松原勝也 ヴァイオリン  Matsubara Katsuya
東京藝術大学在学中に安宅賞受賞。ティボール・ヴァルガ国際コンクール、クライスラー国際コンクール等で上位入賞。第17回中島健蔵音楽賞、第55回文化庁芸術祭新人賞受賞。89~98年まで新日本フィルハーモニー交響楽団コンサートマスターを務める。01年よりNPO法人トリトン・アーツ・ネットワーク/第一生命ホール主催の若い演奏家のための弦楽セミナーをプロデュース。東京藝術大学音楽学部教授。
松谷萌江 ヴァイオリン  Matsutani Moe
神奈川県横浜市出身。5歳よりヴァイオリンを始め、これまでに磯部夕佳里、松宮麻希子、松原勝也、景山誠治、齋藤真知亜の各氏に師事。室内楽を齋藤真知亜、百武由紀、山口裕之、横山俊朗の各氏に師事。東京音楽大学を卒業し、現在はフリー奏者としてオーケストラや室内楽を中心に活動中。鎌倉ジュニアオーケストラ、ヤマハ大村楽器、横浜オーケストラ倶楽部各講師。
鶴友見 ヴィオラ  Tsuru Tomomi
2010年国立音楽大学演奏学科ヴィオラ専攻卒業、ならびに室内楽コース修了。在学中Gluckカルテットを結成し、第6・7章プロジェクトQに参加。第4回横浜国際音楽コンクール第3位。第33回霧島国際音楽祭賞受賞。PMF・小澤征爾音楽塾・Lucerne Festival Academy・MMCJに参加。サントリーホール室内楽アカデミー第1期生。桐朋学園オーケストラアカデミー研修課程修了。
饗庭萌子 チェロ  Aiba Moeko
4歳より米国にてジェニファー・ヤン氏の元でチェロを始める。神奈川県立弥栄高等学校音楽コースを経て東京藝術大学卒業。霧島国際音楽祭、MMCJ 2017やSMA2018に日本よりメンバーとして選抜される。AllegroVivo音楽祭にてLaszlo Fenyöのクラスを修了。横浜信用金庫で結成されたAquamarin Quartetの専属チェリスト。フィリップ・ミュレール、フランス・ヘルメルソン、堤剛の各氏のマスタークラスを受講。

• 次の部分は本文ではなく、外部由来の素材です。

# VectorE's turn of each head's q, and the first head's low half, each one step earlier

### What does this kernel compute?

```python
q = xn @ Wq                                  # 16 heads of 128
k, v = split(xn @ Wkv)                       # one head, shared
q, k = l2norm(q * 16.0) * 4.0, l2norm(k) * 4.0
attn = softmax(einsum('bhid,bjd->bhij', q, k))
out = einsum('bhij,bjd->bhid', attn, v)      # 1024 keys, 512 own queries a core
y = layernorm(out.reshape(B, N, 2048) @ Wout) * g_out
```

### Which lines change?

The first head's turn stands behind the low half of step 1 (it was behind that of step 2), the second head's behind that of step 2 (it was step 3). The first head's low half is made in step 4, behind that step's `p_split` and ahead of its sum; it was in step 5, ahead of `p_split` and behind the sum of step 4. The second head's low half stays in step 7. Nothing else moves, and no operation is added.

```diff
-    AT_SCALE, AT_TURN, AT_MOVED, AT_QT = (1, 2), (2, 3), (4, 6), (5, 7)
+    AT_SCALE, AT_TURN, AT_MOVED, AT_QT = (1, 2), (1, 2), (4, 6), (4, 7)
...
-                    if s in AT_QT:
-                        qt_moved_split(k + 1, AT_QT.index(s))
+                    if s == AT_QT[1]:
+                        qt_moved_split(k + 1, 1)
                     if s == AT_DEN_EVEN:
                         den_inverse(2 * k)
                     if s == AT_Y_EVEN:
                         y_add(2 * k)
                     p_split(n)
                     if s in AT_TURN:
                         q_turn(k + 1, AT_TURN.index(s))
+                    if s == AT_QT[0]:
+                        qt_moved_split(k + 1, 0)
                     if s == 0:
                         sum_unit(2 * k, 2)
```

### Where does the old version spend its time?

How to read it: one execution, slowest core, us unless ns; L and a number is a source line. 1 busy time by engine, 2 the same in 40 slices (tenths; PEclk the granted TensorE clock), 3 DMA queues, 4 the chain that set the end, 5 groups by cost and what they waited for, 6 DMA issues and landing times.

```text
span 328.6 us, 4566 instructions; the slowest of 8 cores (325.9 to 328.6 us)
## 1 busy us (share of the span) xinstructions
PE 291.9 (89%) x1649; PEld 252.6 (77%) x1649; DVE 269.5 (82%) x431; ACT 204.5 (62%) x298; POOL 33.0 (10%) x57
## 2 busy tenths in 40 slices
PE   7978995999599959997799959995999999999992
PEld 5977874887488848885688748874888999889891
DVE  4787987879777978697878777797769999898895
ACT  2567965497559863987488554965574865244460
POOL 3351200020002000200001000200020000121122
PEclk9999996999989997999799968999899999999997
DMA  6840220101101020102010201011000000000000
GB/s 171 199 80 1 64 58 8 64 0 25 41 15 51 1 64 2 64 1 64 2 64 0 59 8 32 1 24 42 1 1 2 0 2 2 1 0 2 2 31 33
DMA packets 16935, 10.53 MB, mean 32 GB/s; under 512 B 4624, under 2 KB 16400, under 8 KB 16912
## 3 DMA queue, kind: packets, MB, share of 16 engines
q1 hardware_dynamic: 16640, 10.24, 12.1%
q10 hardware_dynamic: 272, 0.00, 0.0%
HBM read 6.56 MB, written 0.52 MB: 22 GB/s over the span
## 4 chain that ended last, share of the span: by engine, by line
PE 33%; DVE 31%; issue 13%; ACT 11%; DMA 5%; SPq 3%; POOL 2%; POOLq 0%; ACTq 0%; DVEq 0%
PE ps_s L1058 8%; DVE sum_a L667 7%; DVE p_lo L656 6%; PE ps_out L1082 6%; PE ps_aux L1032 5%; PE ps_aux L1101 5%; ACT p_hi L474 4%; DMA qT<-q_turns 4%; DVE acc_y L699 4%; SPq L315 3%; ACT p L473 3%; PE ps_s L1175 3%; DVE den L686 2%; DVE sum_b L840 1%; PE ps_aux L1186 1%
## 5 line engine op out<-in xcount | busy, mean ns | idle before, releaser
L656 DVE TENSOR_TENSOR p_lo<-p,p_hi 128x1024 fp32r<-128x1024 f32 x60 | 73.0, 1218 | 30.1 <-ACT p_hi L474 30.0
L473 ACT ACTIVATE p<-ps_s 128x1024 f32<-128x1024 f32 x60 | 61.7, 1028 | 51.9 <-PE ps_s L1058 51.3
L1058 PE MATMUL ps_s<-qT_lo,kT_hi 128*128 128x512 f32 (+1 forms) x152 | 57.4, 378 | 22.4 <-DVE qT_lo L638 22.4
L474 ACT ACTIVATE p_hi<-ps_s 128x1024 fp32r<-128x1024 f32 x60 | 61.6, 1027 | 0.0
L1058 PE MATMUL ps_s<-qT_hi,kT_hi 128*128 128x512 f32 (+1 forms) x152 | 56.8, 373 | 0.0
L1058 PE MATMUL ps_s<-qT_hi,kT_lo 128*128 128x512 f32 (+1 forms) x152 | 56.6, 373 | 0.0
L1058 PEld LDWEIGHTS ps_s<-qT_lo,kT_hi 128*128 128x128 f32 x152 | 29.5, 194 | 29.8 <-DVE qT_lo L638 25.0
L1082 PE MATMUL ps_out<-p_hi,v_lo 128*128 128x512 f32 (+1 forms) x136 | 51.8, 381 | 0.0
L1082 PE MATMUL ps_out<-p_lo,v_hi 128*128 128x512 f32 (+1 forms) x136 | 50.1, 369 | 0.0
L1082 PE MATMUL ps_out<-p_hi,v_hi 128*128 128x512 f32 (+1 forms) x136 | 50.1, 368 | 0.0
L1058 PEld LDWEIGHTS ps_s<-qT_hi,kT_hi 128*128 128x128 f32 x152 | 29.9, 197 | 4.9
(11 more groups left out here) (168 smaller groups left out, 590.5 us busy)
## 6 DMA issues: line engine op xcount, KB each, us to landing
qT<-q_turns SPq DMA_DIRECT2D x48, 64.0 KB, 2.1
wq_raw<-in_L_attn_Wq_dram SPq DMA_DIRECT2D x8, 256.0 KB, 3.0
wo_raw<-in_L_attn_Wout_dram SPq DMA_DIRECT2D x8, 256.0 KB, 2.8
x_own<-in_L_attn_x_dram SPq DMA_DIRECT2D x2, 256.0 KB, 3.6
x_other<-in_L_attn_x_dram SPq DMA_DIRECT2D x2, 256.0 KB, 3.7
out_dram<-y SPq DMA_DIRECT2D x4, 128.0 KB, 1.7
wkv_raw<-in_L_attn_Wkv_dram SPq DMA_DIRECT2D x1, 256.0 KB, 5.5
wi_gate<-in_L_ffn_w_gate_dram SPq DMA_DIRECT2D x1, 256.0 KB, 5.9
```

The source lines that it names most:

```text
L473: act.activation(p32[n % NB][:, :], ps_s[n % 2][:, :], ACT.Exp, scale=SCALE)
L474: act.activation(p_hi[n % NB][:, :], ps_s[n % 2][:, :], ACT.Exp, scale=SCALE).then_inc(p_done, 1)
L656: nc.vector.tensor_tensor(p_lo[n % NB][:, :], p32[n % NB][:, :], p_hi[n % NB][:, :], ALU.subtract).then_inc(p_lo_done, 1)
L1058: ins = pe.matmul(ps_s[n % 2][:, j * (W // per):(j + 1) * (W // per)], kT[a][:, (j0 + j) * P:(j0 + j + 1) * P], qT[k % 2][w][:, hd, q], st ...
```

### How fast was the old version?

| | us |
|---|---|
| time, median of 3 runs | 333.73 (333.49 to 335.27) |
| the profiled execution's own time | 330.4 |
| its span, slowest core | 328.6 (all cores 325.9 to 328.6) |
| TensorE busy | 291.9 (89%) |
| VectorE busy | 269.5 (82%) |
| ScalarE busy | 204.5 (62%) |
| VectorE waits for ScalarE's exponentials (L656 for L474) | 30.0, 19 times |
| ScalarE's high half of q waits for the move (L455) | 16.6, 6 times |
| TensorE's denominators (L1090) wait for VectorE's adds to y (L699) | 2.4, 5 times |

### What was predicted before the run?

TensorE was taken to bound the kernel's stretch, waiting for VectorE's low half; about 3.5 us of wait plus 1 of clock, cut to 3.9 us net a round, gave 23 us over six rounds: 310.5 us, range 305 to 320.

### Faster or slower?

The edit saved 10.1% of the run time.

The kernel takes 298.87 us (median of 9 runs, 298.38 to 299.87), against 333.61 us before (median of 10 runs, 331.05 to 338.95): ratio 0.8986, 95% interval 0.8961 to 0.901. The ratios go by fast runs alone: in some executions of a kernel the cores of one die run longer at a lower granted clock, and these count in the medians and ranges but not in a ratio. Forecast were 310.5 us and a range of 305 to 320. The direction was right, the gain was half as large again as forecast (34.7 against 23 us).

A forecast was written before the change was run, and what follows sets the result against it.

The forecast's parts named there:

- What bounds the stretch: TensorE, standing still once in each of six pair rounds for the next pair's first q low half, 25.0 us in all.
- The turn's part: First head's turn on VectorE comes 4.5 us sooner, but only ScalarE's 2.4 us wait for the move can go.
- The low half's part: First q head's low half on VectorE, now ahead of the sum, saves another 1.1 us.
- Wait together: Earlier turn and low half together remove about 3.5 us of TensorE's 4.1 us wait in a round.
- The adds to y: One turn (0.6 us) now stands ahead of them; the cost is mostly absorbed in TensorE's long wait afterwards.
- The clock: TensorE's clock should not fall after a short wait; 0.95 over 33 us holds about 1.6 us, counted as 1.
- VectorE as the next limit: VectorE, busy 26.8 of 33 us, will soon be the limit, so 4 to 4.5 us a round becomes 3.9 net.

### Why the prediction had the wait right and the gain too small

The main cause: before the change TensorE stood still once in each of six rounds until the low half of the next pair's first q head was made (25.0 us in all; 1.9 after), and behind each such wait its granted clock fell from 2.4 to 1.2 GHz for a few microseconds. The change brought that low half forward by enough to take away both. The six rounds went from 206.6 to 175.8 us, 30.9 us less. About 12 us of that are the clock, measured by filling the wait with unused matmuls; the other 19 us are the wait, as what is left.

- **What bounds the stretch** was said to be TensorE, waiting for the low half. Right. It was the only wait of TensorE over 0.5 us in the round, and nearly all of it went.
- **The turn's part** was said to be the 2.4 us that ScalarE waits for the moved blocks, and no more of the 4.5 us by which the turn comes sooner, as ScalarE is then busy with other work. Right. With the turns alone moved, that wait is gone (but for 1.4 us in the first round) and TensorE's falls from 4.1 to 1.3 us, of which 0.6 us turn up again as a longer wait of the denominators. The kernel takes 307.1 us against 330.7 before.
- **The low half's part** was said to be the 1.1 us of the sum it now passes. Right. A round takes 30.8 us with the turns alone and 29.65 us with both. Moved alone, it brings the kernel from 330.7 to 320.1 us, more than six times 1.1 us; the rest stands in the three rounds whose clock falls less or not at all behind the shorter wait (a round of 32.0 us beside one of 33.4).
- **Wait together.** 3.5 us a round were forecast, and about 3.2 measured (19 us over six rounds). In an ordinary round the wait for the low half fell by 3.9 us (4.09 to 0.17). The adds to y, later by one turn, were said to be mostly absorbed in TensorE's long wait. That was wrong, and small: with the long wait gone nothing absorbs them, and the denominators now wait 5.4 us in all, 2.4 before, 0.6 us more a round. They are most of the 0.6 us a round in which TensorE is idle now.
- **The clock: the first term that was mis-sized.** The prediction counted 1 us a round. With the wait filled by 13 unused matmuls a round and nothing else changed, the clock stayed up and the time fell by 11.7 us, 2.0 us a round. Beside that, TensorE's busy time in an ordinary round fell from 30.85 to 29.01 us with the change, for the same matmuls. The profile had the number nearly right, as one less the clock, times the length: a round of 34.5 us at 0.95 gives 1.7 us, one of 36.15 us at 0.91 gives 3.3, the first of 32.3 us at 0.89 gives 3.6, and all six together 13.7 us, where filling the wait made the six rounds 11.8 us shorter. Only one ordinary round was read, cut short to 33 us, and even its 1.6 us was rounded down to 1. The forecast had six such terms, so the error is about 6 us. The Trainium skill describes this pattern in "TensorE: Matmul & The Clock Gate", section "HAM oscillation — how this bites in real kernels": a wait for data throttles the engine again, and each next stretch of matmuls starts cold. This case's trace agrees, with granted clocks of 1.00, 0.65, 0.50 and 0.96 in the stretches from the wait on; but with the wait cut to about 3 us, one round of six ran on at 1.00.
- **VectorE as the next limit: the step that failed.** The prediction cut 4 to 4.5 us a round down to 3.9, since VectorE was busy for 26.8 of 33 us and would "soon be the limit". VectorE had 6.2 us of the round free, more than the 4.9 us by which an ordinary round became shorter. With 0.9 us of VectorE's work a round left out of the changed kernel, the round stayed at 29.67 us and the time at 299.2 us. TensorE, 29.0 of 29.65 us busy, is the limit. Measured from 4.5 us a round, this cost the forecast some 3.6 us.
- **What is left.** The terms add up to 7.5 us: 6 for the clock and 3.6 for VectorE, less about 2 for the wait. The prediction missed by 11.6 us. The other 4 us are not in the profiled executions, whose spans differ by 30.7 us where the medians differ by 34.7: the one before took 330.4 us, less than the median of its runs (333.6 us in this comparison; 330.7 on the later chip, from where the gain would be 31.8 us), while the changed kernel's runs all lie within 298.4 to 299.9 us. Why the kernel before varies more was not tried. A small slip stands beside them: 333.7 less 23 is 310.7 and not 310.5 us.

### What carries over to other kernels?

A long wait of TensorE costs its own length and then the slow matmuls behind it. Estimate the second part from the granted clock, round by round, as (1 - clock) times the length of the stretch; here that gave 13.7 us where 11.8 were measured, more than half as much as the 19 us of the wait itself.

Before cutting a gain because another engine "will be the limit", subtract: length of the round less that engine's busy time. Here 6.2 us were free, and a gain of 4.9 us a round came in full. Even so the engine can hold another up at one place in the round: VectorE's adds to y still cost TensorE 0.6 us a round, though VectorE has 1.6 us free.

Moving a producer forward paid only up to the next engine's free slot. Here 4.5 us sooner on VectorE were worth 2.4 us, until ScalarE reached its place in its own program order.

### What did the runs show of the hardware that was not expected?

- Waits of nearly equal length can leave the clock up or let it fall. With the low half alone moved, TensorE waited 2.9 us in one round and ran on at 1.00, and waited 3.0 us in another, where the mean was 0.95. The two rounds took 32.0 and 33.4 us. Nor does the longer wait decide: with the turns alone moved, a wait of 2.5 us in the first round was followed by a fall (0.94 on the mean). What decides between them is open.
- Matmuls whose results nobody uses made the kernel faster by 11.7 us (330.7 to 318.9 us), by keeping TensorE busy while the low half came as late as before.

チェロを菊地知也、西谷牧人、中木健二の各氏に師事。

レポート

【プログラム】

プロコフィエフ:弦楽四重奏曲第2番 ヘ長調 Op. 92 第1楽章
チャイコフスキー:弦楽四重奏曲第1番より 第2楽章 アンダンテ・カンタービレ
ヴォルフ:イタリア風セレナード
J.S. バッハ:ゴルトベルク変奏曲 より「アリア」

【レポート】

■4人の演奏家が楽器を持って入場、訳の分からない言葉でお互いに会話を始めます。
聴いている子どもたちは何を会話しているのかわからず、何が起こったのだろうと呆気に取られて見ています。

そのうち、ヴァイオリンの松原さんが何か訳のわからない言葉で話しかけると、今度は饗庭さんがチェロの音でそれに応えたり、音で会話を始めました。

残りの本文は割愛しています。